Emma’s cell phone rang again. This time she answered it without checking the caller ID.

“Yes?”

“Emma? Robert Adler.”

“Hi,” she said, still not used to bouncing back and forth between two disparate worlds.

“How is everything down there? How’s your dad?”

“He’s doing better. He’s out of the hospital and home now,” Emma said, switching gears from Juneberry cordiality to the hare-footed pace of an East Coast law firm.

“That’s exactly what I wanted to hear. When do you expect to depart for Boston?”

Emma hesitated. The dark car in the opposite lane drew closer. Its headlights were set on high beams and gave off a bluish tint, so bright they were blinding.

“Robert, I’m not sure yet. Things are progressing as fast as can be expected, but there’s still more I need to do.”

On the narrow strip of SC59, the mysterious car swerved dangerously close to Emma. She pulled the steering wheel to the right until her tires left spun in the loose gravel of the shoulder. The other car passed close enough that Emma could have seen the driver were it not for the tinted windows.

“Hmm,” Adler said. “I thought we’d agreed you’d be here by Friday. Maybe the details have been lost in translation this week, but the meeting with John Tenet of Northeast Federal is a go. John’s on the verge of changing their company’s representation. It’s about a two-million-dollar contract.”

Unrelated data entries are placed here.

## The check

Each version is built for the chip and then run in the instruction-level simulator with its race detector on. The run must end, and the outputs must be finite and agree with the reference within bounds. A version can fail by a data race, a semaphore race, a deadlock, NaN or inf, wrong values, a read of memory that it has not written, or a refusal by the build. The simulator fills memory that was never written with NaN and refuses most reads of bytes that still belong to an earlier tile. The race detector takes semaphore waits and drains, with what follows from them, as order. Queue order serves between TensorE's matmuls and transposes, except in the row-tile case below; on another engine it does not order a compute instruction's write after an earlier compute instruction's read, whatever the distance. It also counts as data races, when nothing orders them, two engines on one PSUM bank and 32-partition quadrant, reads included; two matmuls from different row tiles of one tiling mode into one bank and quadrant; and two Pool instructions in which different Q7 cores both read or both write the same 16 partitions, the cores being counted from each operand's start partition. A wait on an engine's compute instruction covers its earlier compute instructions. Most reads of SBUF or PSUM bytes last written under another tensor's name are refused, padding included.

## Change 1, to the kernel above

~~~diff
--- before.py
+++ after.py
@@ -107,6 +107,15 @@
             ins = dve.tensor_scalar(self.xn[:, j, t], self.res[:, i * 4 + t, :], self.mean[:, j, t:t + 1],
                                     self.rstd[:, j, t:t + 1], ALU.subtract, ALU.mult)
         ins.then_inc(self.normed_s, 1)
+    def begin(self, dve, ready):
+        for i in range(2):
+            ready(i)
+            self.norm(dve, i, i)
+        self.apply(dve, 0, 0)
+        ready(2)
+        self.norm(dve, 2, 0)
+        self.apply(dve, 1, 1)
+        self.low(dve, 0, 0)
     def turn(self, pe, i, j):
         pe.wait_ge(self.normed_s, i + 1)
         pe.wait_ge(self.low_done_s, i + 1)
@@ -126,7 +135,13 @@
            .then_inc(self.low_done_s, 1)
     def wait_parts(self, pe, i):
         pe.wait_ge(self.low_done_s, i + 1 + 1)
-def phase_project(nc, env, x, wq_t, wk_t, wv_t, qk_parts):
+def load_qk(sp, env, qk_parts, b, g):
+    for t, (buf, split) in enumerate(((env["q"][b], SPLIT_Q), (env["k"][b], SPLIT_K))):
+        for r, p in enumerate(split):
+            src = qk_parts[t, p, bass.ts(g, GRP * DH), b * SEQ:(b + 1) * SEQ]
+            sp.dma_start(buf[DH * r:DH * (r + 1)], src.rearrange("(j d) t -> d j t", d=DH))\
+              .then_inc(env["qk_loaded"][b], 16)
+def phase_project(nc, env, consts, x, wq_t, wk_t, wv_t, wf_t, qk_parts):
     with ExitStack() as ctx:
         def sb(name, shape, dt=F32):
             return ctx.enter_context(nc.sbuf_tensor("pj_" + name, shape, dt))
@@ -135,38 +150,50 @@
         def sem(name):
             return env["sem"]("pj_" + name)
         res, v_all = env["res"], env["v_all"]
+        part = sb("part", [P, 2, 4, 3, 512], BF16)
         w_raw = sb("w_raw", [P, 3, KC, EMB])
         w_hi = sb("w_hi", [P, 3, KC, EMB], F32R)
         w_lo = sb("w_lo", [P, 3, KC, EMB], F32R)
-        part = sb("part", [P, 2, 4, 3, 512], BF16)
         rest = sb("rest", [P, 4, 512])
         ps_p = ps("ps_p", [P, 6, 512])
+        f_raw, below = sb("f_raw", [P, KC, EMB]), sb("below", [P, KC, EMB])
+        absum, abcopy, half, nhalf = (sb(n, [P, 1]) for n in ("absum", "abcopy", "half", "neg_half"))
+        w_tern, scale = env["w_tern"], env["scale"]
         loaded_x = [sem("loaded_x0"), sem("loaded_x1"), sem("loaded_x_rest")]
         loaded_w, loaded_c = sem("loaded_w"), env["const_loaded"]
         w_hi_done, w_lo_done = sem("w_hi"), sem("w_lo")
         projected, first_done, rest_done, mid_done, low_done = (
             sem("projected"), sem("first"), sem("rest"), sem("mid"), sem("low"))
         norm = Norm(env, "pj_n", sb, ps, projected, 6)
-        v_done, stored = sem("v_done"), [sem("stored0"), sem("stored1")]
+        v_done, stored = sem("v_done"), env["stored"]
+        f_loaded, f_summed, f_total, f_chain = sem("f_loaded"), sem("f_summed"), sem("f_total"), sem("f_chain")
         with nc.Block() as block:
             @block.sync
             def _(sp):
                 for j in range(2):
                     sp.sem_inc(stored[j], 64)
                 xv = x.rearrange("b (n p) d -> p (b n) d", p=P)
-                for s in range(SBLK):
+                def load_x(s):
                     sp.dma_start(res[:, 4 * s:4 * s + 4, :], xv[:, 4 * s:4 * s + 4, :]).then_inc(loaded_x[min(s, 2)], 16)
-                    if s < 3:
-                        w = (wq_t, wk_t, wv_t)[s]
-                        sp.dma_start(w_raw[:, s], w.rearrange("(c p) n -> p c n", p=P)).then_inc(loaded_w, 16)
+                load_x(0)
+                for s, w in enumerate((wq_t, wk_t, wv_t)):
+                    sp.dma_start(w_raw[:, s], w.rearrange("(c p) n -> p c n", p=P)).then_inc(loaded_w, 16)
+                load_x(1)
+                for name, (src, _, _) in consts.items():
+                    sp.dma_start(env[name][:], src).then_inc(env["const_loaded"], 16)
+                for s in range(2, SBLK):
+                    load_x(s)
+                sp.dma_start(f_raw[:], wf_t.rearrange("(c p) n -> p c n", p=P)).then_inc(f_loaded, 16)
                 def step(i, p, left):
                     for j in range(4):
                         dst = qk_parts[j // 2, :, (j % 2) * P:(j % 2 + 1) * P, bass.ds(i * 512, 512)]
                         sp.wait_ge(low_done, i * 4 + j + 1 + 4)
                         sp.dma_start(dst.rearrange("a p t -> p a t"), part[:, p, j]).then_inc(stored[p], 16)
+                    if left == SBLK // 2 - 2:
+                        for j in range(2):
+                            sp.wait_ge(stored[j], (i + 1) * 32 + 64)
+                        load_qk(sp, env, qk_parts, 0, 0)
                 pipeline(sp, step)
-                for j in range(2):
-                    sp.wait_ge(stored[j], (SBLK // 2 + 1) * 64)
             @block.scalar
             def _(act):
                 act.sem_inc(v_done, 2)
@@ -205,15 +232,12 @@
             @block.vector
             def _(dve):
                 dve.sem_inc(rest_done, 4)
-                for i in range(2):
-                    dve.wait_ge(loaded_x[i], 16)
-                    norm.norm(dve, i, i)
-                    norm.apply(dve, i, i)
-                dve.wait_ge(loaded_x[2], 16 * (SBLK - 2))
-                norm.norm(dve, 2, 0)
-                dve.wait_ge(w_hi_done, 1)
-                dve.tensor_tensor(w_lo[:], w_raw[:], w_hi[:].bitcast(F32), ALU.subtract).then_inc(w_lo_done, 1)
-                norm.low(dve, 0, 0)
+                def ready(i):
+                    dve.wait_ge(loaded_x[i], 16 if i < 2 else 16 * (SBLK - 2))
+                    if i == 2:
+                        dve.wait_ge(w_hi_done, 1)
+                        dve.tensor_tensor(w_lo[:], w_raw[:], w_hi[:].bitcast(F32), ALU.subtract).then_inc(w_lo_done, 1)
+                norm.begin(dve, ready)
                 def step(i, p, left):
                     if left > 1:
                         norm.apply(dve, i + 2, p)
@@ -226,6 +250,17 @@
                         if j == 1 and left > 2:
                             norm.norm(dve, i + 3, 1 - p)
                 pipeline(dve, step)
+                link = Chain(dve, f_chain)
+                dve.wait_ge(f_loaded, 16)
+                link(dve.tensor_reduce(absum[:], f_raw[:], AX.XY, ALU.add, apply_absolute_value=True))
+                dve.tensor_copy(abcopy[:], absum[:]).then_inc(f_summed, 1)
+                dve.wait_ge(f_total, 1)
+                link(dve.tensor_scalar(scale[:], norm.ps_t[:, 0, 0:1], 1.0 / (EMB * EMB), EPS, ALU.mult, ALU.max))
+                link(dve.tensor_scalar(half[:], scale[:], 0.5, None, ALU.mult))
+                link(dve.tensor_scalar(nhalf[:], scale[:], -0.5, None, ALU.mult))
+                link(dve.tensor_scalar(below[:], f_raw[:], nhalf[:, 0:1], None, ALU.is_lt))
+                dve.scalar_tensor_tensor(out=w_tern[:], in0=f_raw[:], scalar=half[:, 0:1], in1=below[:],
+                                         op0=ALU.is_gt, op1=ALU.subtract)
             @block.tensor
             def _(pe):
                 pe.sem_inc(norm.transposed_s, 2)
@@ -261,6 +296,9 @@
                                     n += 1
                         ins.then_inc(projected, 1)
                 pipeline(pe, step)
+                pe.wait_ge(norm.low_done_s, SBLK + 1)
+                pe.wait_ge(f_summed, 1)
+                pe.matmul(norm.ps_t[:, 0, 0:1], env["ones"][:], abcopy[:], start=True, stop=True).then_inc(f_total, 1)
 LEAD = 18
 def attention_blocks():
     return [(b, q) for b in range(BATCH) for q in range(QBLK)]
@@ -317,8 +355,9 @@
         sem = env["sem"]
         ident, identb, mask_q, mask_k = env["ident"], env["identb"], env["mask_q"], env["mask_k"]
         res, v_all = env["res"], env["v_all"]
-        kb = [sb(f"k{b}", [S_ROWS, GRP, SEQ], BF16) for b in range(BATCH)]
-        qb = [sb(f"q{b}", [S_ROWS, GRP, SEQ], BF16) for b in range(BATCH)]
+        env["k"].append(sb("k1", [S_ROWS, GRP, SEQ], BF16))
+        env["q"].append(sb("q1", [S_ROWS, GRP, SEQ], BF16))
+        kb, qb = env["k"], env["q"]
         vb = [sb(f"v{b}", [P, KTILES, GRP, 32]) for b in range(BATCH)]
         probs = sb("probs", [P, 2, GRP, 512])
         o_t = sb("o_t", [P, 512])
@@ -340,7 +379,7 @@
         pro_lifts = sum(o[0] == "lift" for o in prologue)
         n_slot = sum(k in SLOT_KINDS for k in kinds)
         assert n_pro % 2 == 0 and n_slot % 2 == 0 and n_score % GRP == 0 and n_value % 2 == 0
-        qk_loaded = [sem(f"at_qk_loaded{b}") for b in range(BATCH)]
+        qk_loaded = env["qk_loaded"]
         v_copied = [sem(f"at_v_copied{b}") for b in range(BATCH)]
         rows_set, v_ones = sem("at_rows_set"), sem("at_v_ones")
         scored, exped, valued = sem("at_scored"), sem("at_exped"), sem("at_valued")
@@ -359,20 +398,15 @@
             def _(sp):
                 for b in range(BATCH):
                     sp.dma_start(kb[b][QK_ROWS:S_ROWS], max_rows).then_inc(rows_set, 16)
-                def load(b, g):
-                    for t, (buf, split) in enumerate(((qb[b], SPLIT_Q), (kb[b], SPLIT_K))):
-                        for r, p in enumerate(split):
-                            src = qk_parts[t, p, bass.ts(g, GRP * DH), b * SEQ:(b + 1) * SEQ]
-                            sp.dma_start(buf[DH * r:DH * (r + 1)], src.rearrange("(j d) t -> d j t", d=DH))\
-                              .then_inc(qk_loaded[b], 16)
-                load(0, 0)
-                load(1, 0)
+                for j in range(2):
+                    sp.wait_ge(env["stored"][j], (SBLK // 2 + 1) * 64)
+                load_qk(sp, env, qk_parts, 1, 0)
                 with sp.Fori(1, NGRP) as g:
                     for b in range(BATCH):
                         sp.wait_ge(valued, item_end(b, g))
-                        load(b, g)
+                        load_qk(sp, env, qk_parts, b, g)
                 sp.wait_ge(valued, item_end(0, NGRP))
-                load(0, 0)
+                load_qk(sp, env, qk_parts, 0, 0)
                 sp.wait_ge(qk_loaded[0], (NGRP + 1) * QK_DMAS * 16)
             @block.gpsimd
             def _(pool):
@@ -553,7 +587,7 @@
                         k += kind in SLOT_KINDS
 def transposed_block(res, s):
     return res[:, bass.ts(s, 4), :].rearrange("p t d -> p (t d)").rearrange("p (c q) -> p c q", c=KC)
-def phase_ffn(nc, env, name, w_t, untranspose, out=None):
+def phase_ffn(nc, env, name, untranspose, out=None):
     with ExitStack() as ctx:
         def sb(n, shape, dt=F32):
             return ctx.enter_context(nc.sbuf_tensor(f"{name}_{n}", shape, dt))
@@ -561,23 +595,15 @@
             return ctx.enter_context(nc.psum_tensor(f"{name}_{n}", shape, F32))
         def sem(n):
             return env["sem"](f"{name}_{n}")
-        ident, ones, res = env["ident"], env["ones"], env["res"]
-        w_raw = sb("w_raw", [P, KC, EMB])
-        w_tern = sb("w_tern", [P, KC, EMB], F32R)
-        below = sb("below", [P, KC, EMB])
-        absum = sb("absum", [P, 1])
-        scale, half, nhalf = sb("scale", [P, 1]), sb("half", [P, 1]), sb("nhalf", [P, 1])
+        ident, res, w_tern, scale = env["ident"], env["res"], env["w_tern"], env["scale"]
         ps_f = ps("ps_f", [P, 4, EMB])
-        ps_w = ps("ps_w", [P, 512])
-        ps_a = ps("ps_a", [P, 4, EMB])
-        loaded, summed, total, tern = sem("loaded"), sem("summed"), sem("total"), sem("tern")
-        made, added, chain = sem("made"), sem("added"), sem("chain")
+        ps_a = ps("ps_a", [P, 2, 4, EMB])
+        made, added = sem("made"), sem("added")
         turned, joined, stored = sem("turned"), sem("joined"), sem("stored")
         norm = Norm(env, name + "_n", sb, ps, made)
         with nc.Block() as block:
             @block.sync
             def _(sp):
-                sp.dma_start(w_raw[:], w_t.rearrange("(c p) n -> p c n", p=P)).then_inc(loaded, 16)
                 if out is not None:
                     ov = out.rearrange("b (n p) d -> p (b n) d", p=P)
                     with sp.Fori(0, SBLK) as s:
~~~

“He’s coming into the office?”

“Yes, and I very much need you to be at this meeting. The backstory is Tenet called within twenty-four hours of your Interscope victory; that wasn’t coincidental. He and I have been discussing business over dinners and cigars for a year, but his call on Tuesday was unexpected. He’d like to meet you. They have a lot on their plate right now and they think we’re just what they need.”

Emma felt a sudden, sharp anxiety. Her pulse had already quickened because of the close call with the speeding car.

“Isn’t there any way we can meet next week?” Emma asked. It seemed a reasonable enough request given the distance she’d traveled, the importance of her father’s health, and the loyalty she’d exhibited to the firm over the past nine years.

“Not with John Tenet. He sets when a meeting is going to take place. That time he’s set is this Friday at twelve thirty Eastern time. That’s why I’m going to ask Helen to charter a corporate jet to fly you out of Columbia tomorrow. That will help avoid any delays.”

“Robert, I came home to help my dad get back on his feet. He’s not totally there yet.”

“I really don’t want to rush you, Emma, but Northeast Federal is more than just a new client. As we’ve discussed, they’re a gateway to a whole new world of corporate litigation for us. You said your dad’s doing better. It’s time for you to get back to work.”